Il debito pubblico è cresciuto anche come risposta sbagliata a un settore privato in crisi, che ha determinato una crescita dopata del settore pubblico, evidentemente insostenibile (in Grecia, ma anche in Italia, Francia e altri Paesi latini). E qui c’è anche una responsabilità della teoria economica di origine keynesiana, che ha centrato sulla domanda da parte del settore pubblico il fulcro della leva economica di un Paese, muovendosi così in direzione opposta a quella indicata da Friedrich Von Hayek. Questo economista austriaco aveva invece capito che se i posti di lavoro non nascono "dal basso", dai cittadini-imprenditori che hanno le informazioni e le conoscenze dei bisogni propri e di quelli degli altri, questi posti di lavoro funzionano, a volte e in parte, per rilanciare l’economia nel breve periodo, ma sono posti di lavoro normalmente insostenibili nel tempo. Quando il lavoro nasce dal Settore pubblico, questa occupazione è, in larga misura, 'sfasata' di un ciclo temporale rispetto ai cambiamenti dei gusti e dei bisogni della gente; e in un mondo veloce e globalizzato come il nostro, questa sfasatura significa produrre beni e servizi inadeguati o inutili.

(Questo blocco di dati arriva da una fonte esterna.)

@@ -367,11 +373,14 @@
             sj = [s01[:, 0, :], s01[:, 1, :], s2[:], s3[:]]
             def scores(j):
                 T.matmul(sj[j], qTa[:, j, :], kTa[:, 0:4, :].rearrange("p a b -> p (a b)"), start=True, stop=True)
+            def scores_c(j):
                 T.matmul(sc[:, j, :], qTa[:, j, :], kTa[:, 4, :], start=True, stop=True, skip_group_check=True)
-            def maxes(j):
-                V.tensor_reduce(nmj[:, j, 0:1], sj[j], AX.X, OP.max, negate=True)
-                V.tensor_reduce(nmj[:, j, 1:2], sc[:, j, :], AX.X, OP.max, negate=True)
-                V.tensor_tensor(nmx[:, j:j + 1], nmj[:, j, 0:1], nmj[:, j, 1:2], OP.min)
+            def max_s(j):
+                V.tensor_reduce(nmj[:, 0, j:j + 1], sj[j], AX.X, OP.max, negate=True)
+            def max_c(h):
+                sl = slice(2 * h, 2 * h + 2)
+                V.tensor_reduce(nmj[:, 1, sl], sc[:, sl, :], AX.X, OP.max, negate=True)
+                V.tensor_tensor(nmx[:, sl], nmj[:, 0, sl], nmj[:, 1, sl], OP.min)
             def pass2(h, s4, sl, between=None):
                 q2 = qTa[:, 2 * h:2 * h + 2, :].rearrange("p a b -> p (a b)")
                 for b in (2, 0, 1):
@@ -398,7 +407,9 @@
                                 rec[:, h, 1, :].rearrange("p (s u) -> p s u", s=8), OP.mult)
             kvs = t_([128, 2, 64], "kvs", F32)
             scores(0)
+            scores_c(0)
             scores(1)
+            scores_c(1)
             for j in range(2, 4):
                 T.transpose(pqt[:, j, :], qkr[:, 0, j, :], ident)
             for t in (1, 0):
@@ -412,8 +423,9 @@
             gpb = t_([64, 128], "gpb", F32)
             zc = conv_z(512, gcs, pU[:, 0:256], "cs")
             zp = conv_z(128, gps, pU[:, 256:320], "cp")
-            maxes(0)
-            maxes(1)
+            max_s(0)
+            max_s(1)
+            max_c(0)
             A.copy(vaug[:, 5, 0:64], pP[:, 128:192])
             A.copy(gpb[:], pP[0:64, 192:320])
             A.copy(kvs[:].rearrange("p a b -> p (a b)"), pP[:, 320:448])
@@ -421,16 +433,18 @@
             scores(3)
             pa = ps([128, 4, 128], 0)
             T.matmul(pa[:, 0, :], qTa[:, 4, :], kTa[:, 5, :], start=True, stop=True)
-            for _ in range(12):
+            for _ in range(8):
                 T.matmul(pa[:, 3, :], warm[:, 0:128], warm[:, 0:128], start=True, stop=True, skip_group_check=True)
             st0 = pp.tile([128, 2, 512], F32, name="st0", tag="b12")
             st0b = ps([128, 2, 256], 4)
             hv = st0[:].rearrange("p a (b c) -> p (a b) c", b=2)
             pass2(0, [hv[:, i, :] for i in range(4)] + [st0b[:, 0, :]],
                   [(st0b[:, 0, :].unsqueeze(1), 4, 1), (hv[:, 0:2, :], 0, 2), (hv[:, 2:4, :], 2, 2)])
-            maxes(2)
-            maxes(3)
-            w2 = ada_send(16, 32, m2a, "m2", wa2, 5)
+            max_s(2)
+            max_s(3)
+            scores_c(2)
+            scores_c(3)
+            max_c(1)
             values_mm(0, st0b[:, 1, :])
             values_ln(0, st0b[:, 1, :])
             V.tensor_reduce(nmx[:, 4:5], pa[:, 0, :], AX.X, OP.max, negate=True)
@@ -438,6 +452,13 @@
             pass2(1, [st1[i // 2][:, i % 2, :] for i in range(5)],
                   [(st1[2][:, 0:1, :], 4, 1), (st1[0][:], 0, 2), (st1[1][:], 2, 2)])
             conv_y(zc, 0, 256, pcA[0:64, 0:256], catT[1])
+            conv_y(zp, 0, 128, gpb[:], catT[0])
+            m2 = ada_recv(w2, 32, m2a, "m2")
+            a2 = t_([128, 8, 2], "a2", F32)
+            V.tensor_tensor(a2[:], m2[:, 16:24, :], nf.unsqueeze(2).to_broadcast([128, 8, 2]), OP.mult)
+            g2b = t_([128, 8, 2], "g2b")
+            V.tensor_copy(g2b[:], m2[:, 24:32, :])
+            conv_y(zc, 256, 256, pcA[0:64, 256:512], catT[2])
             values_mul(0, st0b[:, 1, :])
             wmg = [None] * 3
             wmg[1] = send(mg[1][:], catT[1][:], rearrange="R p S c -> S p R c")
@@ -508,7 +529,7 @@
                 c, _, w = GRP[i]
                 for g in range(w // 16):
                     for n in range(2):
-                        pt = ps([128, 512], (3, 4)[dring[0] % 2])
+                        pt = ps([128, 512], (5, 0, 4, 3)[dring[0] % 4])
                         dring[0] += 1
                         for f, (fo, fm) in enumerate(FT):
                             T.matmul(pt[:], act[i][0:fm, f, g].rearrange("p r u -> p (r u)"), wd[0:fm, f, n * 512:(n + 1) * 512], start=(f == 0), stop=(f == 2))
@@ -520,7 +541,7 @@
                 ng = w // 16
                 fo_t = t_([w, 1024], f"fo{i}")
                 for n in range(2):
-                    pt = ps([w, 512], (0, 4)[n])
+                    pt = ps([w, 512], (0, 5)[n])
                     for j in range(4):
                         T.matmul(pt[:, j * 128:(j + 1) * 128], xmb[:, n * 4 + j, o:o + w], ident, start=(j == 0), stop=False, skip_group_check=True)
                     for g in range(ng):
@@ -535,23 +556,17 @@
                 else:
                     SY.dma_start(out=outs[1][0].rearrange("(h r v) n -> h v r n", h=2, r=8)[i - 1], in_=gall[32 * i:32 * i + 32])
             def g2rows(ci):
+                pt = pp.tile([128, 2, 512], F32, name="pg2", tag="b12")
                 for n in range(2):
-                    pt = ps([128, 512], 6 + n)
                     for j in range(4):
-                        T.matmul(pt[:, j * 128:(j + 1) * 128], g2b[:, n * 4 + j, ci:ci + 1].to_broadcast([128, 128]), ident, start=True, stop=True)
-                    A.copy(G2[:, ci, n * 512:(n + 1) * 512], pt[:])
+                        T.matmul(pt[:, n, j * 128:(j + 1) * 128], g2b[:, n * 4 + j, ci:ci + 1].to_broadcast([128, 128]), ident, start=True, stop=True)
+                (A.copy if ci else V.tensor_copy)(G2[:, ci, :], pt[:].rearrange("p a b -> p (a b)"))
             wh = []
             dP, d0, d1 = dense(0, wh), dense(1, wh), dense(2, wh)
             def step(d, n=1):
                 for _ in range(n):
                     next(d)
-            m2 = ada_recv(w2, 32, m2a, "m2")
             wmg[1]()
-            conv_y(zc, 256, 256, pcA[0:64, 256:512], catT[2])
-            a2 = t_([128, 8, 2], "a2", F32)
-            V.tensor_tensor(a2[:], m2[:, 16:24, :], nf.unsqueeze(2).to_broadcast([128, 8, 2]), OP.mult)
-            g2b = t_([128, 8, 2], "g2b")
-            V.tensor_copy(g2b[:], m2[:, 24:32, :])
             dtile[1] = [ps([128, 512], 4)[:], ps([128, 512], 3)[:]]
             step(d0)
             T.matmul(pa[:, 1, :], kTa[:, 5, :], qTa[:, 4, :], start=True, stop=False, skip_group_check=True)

Di Hayek, purtroppo, è stato spesso fatto un uso ideologico a difesa del libero mercato come l’unico meccanismo che assicura sempre e in ogni caso il massimo di efficienza e di libertà, una strumentalizzazione che ha allontanato dal suo pensiero molta gente, impedendo così che arrivasse al grande pubblico la perla nascosta all’interno del suo sistema teorico, vale a dire il ruolo cruciale svolto nelle società moderne dalla divisione della conoscenza. Questa divisione della conoscenza (diversa dalla "smithiana" e classica divisione del lavoro ), fa sì che solo chi è vicino ai problemi abbia gli elementi rilevanti per fare le scelte giuste e sostenibili, anche e soprattutto in faccende economiche e di impresa. Che cosa serve ai coltivatori delle viti delle Langhe lo conosce la comunità dei mestieri che ruota attorno a quella produzione, fatta di conoscenza tacita e specifica accumulata nelle scelte quotidiane compiute attraverso i secoli. È questa conoscenza quella veramente utile e indispensabile per fare le scelte produttive giuste. Se, quindi, i nuovi lavori non nascono dal basso, dai cittadini e dalla società civile, dell’emergere cioè di questo intreccio di cultura e conoscenza contestualizzata, i posti di lavoro saranno quasi sempre insostenibili. Se vogliamo, allora, rilanciare davvero l’occupazione in Italia e in Europa, occorre operare una rivoluzione pacifica, ma di enorme portata culturale. Occorre liberare le forze civili che sono state occupate in questi ultimi decenni dalla burocrazia (e da partiti senza partecipazione di base), e far sì che i cittadini si ri-occupino della cosa pubblica.
Nella storia dopo gravi crisi se ne è usciti con un nuovo protagonismo della società civile, che ha dato vita a cooperative, banche, imprese, mutue, formazioni partiti, sindacati: oggi ci attende qualcosa del genere, e subito.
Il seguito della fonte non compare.